Yeniler veya Liman Grubu olarak adlandırılan resim topluluğu da İşte bu tartışma ortamında, ortaya çıkıyordu. Yeniler Grubu resim sanatında toplumsal gerçekçi anlayışı savunan ilk resim topluluğu olarak kurulmuş oldu. Kendi insanımıza, toprağımıza ve yaşantımıza dönülmesi gereğini savunan genç sanatçılar “Yeniler” grubunu oluşturarak sanat hayatımıza girmeye başladılar. Böylelikle Türkiye’de 1940’larda etkinlik göstermeye başlayan “Yeniler Grubu” sanatçıları toplumsal hayattan sahneleri canlandıran, doğallığı önde tutan resimler yapmaya başladılar. “ Grubun kurucuları, Kemal Sönmezler, Nuri T Selim Turan, Mümtaz Yener, Turgut Malay, Ferruh Başağa, Agop Arad, Haşmet Akal ve Avni Arbaş, Lévy’nin öğrencileriydi. Grup üyelerinin ortakça belirledikleri ilk konu «Liman»dı; İstanbul Limanları’ndaki yaşamı tuvale aktarmayı kararlaştırarak çalışmaya koyuldular ve 1940 yılında ilk sergilerini açtılar.” (3)
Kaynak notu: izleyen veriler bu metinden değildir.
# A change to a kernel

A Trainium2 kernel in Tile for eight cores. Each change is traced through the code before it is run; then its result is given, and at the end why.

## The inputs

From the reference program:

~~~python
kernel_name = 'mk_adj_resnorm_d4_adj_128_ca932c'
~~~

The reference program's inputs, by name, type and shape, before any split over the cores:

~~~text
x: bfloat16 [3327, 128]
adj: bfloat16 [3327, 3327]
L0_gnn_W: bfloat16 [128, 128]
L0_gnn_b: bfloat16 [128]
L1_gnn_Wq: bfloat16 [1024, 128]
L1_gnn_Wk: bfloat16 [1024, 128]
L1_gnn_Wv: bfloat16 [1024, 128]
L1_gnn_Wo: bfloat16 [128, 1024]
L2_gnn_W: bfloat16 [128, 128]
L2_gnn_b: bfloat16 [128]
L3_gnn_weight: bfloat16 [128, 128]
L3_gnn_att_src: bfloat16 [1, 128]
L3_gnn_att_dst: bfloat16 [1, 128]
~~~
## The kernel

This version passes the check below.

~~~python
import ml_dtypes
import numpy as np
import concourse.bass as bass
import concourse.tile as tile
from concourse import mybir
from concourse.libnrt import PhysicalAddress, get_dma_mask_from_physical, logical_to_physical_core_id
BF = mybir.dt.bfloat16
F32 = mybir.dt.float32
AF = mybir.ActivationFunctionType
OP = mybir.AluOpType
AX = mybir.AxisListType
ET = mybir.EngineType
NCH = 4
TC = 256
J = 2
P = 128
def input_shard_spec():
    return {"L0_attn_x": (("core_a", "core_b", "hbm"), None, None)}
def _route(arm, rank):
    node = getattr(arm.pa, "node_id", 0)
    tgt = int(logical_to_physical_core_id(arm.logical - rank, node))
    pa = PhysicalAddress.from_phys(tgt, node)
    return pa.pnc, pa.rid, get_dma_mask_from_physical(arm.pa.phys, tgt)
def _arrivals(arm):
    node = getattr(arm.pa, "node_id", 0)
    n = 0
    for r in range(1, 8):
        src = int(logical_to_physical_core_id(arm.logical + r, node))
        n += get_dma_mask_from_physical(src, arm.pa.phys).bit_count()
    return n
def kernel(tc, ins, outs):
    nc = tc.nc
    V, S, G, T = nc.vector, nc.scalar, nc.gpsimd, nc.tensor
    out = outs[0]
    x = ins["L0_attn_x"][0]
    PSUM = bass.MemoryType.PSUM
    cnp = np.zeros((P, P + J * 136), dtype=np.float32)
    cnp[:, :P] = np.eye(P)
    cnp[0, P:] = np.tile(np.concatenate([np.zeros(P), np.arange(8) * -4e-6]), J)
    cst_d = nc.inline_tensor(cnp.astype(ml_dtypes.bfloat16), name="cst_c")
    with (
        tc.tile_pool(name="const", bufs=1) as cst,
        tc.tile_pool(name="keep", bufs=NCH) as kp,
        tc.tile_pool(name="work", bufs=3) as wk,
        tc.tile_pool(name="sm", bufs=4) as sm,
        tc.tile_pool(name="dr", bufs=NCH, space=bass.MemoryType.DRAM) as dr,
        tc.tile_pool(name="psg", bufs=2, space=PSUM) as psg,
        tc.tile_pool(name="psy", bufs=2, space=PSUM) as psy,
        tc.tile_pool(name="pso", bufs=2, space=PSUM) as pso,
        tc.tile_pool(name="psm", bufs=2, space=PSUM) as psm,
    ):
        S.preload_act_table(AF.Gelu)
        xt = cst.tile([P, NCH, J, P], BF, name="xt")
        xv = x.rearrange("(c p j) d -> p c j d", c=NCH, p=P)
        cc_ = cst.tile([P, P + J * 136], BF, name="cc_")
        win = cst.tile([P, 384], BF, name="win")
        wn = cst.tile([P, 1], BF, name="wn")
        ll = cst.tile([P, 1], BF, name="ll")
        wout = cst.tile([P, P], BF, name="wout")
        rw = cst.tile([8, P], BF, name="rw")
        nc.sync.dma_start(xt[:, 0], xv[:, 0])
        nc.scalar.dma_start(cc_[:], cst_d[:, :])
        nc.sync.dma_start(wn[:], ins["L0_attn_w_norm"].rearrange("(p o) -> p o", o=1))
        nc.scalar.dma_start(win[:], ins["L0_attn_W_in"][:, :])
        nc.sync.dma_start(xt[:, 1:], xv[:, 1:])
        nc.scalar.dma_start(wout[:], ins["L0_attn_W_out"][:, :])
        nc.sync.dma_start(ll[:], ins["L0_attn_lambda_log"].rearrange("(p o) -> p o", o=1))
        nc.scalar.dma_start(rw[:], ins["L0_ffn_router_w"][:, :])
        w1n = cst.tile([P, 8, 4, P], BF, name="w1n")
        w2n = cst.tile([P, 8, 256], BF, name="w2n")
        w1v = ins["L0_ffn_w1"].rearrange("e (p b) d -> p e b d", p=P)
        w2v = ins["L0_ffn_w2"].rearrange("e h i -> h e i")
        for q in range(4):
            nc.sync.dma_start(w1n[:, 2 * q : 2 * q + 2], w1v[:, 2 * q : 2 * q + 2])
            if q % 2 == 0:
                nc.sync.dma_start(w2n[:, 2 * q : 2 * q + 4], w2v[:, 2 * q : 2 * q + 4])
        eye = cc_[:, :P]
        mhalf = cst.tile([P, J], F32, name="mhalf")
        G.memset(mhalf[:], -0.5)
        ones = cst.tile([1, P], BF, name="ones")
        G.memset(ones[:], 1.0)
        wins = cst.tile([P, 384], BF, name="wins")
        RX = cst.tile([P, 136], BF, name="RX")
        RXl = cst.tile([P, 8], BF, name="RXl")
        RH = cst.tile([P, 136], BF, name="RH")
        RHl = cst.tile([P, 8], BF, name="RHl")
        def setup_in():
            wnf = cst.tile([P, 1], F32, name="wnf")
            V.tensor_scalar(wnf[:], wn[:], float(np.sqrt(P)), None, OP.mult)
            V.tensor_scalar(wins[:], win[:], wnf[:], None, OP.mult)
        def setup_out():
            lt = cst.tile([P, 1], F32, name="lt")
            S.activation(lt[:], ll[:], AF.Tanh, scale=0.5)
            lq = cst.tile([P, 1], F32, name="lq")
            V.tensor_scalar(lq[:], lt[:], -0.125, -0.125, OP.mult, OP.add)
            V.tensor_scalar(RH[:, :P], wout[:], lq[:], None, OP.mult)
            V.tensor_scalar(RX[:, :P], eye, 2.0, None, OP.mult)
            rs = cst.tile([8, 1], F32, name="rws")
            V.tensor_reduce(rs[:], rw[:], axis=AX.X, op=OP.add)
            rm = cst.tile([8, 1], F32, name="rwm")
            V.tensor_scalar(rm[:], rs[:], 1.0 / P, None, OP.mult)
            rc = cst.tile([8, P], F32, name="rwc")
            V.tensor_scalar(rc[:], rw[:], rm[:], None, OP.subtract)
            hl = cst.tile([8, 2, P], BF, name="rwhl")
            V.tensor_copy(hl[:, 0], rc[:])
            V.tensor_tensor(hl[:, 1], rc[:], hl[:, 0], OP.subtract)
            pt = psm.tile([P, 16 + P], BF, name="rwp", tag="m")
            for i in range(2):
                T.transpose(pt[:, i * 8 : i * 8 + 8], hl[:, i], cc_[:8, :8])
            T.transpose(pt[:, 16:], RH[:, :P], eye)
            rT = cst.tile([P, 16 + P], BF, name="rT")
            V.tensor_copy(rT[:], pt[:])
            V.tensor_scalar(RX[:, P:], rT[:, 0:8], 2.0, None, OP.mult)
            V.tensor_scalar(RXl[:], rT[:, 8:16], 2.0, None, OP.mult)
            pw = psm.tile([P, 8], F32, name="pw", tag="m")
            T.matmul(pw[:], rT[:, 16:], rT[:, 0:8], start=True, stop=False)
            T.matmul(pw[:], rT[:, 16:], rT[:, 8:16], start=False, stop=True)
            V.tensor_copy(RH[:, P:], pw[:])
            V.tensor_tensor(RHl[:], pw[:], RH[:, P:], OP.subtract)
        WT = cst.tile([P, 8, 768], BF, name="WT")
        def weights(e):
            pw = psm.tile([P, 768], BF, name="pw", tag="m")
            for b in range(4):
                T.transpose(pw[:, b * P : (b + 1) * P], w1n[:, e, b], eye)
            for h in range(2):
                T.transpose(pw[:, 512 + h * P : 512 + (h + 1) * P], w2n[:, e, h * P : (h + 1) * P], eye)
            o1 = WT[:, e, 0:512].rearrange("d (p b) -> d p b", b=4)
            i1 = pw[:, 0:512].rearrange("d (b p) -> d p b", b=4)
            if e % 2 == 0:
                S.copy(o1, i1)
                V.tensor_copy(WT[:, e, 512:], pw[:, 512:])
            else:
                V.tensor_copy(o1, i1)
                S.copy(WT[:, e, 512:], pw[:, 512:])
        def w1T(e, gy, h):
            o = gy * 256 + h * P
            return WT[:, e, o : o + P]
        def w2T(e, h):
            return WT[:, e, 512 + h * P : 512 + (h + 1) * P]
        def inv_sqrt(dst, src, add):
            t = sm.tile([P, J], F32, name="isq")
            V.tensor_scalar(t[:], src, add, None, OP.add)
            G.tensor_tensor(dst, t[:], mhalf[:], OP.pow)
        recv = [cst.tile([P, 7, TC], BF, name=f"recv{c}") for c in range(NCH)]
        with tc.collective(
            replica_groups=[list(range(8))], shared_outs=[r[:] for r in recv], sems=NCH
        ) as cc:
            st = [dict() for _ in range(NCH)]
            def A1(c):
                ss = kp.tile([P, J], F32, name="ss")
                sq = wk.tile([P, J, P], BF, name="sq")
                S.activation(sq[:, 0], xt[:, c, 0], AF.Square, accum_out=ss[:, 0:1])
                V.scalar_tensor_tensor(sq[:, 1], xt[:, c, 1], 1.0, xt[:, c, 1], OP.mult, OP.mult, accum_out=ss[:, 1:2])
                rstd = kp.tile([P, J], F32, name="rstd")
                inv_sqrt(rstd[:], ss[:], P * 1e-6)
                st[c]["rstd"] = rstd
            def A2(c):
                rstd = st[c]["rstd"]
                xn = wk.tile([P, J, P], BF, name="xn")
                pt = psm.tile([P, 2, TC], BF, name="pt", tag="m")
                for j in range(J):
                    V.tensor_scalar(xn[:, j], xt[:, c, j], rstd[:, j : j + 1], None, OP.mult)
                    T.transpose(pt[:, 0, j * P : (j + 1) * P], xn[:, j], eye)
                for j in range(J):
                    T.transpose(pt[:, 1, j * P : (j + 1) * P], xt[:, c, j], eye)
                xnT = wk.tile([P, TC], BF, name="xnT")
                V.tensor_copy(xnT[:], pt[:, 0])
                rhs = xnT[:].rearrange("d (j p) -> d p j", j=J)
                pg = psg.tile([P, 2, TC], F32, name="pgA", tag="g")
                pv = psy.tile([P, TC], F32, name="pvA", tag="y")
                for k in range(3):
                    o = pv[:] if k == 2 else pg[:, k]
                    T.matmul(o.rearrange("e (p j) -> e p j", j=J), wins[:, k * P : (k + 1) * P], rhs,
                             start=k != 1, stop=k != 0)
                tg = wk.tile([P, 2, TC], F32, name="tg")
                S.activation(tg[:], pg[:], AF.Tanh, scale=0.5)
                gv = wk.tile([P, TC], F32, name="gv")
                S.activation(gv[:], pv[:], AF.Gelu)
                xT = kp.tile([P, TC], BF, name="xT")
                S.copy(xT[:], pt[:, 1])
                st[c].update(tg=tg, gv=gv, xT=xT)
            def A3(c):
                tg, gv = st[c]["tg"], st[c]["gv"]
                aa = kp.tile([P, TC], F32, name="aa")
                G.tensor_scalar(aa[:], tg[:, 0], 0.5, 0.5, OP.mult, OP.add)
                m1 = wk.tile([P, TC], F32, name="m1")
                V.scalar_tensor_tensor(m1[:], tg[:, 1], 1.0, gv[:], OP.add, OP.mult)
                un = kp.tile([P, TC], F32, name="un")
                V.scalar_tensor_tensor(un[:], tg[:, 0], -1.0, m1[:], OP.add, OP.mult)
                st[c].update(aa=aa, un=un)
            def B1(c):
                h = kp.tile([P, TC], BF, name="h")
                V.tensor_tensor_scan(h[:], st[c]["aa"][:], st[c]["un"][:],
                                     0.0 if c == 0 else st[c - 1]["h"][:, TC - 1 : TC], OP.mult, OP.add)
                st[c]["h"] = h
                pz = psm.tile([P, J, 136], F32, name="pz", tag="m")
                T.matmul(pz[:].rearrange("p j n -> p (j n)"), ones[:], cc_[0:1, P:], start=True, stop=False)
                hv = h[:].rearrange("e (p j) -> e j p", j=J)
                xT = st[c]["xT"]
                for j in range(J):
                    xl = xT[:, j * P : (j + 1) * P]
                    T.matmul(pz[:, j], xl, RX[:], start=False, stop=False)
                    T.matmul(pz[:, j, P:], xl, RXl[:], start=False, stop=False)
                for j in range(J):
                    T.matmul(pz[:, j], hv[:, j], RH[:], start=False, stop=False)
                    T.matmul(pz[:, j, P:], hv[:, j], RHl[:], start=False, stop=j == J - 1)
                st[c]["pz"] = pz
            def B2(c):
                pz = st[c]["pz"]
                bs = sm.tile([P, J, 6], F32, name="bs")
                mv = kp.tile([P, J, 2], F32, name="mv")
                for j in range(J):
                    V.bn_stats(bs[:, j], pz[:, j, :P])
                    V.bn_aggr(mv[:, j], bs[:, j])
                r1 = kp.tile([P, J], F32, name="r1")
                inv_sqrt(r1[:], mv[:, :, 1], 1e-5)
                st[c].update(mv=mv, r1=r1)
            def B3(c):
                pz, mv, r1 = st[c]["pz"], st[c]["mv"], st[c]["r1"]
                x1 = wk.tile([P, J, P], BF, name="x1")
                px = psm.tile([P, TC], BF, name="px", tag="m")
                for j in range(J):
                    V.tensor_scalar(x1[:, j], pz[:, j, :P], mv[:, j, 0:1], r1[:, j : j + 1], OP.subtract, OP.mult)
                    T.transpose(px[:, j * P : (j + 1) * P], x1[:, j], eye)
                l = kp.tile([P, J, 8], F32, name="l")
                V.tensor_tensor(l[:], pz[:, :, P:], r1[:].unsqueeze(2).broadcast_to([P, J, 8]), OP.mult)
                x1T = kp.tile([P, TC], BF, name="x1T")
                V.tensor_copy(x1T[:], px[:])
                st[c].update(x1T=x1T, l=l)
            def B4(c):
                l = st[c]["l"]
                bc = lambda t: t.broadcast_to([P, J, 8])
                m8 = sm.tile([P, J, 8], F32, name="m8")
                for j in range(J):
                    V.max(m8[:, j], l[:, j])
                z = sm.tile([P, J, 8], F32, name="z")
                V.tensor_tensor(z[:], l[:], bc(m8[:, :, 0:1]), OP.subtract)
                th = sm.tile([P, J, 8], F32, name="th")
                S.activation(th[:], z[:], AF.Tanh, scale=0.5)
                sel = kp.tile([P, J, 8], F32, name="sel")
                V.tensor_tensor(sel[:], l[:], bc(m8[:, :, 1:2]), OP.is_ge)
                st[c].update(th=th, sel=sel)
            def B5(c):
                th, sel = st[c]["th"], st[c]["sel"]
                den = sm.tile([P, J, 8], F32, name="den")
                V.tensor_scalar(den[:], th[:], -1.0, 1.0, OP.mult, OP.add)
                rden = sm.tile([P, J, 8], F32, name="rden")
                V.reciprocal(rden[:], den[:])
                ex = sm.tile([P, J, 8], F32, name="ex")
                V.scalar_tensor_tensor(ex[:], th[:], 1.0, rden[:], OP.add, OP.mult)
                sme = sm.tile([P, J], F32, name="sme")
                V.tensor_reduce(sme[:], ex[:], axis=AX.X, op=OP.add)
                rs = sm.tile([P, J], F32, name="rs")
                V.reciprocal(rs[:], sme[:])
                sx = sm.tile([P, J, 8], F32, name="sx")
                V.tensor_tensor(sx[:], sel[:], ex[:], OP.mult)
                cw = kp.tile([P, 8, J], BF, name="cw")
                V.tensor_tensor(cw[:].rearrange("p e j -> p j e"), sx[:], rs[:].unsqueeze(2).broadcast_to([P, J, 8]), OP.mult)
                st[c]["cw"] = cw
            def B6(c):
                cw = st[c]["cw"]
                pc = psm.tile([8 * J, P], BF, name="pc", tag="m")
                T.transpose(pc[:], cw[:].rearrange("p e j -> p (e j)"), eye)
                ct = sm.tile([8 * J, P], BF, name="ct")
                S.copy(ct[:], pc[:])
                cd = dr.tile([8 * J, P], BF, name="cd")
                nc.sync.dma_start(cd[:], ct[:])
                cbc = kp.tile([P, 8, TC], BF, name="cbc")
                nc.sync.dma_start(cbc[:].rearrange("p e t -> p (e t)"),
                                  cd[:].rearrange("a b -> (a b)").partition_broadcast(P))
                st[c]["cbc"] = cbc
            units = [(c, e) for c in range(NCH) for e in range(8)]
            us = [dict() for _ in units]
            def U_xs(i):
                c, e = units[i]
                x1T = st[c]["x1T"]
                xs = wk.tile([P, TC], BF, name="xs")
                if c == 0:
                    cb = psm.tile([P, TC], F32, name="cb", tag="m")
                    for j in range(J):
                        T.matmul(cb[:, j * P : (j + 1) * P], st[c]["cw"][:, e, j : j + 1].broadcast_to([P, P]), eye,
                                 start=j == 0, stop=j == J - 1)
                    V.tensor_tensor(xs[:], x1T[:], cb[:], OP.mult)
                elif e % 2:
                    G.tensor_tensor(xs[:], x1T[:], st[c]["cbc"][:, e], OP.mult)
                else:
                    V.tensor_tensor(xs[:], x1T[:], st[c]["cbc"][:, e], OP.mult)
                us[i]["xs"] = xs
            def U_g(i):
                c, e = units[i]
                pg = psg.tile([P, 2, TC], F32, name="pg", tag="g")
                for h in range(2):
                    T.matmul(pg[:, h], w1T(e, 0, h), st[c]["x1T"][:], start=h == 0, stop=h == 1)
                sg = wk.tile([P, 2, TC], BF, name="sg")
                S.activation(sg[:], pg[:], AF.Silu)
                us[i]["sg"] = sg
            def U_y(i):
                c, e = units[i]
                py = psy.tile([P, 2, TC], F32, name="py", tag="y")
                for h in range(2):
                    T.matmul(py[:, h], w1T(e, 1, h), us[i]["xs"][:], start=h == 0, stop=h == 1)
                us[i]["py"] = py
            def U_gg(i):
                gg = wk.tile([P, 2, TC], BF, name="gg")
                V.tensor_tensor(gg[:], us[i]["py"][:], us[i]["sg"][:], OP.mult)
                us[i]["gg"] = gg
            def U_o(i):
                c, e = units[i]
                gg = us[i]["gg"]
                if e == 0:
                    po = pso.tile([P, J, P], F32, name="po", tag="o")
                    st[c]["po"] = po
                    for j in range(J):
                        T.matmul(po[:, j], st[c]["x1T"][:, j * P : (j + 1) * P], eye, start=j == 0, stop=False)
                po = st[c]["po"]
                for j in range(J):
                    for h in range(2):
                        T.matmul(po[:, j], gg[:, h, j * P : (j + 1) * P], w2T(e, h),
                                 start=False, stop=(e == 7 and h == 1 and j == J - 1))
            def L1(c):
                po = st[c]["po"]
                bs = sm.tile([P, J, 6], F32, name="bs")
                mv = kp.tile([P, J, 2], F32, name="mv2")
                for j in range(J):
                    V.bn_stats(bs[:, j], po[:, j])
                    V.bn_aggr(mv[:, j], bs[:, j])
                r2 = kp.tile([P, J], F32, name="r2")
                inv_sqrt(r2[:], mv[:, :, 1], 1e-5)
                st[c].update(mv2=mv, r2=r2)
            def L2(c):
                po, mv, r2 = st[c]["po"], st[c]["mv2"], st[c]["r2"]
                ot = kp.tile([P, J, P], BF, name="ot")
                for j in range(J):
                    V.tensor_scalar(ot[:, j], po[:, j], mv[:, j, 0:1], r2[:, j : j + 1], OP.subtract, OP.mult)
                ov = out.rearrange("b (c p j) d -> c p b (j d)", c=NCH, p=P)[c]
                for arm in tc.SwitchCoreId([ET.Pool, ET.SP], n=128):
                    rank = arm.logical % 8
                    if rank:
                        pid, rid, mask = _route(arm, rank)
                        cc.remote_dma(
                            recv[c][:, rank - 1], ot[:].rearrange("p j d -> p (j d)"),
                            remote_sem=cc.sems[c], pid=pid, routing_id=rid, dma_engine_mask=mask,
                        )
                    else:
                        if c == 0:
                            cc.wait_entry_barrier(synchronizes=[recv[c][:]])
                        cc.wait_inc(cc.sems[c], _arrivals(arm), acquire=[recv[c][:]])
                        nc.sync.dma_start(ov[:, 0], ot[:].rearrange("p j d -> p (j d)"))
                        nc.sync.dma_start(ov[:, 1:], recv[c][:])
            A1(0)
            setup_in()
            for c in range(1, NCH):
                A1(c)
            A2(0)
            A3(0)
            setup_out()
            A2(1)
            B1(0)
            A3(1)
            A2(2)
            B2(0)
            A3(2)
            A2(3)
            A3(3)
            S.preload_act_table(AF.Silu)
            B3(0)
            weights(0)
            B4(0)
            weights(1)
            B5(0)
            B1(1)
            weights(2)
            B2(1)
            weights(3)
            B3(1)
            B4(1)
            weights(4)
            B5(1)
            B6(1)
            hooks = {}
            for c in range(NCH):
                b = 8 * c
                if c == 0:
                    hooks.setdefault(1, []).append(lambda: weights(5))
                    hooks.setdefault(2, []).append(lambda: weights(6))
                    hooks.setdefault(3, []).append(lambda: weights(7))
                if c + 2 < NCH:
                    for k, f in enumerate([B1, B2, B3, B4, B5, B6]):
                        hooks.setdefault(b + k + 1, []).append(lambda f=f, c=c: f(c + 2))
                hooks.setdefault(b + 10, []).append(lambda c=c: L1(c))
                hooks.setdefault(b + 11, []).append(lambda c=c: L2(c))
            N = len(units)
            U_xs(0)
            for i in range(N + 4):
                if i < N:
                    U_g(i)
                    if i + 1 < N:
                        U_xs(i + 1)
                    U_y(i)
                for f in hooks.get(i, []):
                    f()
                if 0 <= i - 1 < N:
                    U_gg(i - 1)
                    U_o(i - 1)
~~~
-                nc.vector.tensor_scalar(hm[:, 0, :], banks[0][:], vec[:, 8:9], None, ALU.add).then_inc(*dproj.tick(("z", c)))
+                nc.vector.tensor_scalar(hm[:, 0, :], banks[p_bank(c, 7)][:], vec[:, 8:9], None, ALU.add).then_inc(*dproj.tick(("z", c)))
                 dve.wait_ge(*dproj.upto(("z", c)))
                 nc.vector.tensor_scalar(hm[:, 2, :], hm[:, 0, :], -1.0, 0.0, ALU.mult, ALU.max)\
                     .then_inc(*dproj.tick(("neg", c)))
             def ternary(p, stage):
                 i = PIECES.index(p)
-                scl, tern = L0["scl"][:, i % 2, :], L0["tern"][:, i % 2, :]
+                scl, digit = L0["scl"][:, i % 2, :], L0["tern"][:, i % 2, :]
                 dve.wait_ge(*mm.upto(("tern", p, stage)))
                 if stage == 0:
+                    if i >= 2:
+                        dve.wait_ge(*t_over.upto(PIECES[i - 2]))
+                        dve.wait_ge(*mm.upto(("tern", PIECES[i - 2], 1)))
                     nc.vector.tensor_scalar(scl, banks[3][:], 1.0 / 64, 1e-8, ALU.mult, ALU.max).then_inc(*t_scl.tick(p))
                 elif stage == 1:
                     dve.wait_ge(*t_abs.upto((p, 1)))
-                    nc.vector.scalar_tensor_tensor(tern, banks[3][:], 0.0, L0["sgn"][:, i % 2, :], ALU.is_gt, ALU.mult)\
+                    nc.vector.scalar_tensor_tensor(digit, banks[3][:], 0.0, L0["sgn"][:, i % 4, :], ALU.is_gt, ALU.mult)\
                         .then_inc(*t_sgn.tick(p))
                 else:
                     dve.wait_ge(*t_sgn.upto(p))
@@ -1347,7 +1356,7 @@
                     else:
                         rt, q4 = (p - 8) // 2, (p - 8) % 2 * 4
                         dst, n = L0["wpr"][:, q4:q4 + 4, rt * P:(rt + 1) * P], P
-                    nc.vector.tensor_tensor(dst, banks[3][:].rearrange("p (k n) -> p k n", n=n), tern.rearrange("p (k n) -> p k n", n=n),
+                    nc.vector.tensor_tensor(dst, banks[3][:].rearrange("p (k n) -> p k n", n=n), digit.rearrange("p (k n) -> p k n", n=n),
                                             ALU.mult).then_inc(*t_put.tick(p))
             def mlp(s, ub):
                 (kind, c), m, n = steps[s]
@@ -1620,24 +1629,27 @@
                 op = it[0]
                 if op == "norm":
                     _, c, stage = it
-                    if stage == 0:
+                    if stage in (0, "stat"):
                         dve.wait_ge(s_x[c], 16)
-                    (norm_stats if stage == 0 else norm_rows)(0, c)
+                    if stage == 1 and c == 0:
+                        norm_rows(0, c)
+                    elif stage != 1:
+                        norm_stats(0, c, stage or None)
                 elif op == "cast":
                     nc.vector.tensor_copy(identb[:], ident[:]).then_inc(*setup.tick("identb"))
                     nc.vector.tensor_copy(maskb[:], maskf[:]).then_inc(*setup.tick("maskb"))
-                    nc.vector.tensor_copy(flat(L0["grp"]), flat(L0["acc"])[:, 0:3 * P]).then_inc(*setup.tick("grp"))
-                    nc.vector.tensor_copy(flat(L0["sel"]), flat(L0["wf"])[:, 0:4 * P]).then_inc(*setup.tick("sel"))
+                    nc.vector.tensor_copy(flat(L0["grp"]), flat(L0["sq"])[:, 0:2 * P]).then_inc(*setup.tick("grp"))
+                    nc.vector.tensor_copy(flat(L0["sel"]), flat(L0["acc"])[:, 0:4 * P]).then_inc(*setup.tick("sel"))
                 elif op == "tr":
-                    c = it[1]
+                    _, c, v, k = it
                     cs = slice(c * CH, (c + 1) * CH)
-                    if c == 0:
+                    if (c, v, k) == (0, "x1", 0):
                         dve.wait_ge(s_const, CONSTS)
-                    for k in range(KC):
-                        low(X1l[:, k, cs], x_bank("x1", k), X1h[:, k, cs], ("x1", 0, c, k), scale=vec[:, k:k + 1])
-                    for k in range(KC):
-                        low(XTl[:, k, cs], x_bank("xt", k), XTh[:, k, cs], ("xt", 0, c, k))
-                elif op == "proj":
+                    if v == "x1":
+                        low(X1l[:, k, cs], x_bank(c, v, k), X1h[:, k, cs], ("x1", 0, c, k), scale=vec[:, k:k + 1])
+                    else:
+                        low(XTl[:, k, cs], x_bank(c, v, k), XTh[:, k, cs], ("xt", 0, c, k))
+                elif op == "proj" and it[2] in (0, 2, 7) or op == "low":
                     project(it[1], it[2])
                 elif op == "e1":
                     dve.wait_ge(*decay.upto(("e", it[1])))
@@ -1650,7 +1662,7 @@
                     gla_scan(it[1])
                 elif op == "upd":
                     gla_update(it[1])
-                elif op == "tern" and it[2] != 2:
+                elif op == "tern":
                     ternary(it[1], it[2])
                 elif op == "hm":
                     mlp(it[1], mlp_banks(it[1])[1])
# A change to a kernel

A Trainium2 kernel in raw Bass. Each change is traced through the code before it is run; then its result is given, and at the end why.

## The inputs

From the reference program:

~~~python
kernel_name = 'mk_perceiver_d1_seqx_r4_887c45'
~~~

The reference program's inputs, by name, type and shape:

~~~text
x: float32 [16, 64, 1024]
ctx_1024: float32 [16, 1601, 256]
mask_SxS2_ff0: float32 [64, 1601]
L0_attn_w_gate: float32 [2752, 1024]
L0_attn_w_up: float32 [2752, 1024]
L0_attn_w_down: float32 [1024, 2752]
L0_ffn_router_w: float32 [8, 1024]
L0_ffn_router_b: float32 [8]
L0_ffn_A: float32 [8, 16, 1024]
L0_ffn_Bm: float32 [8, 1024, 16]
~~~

Yeniler grubu her resim sergisinde farklı bir tema ortaya koyarak sergi açmış olmaları ile dikkat çeken bir topluluktur. “1940’lı yılların başlangıcında kentin yoksul yaşam kesitlerine, özellikle bir liman kenti olan İstanbul’da yaşam mücadelesini denizde veren insanlara karşı sanatçı çevrelerinde ilgi uyanmış ve “Yeniler” adıyla oluşturulan bir grup, 1941’de liman konusunu ele alan toplumsal içerikli bir sergi düzenlemiştir. “ Görüldüğü gibi her yıl farklı bir temayı toplumculuk yönlerinden ele alarak açmak istemişlerdir.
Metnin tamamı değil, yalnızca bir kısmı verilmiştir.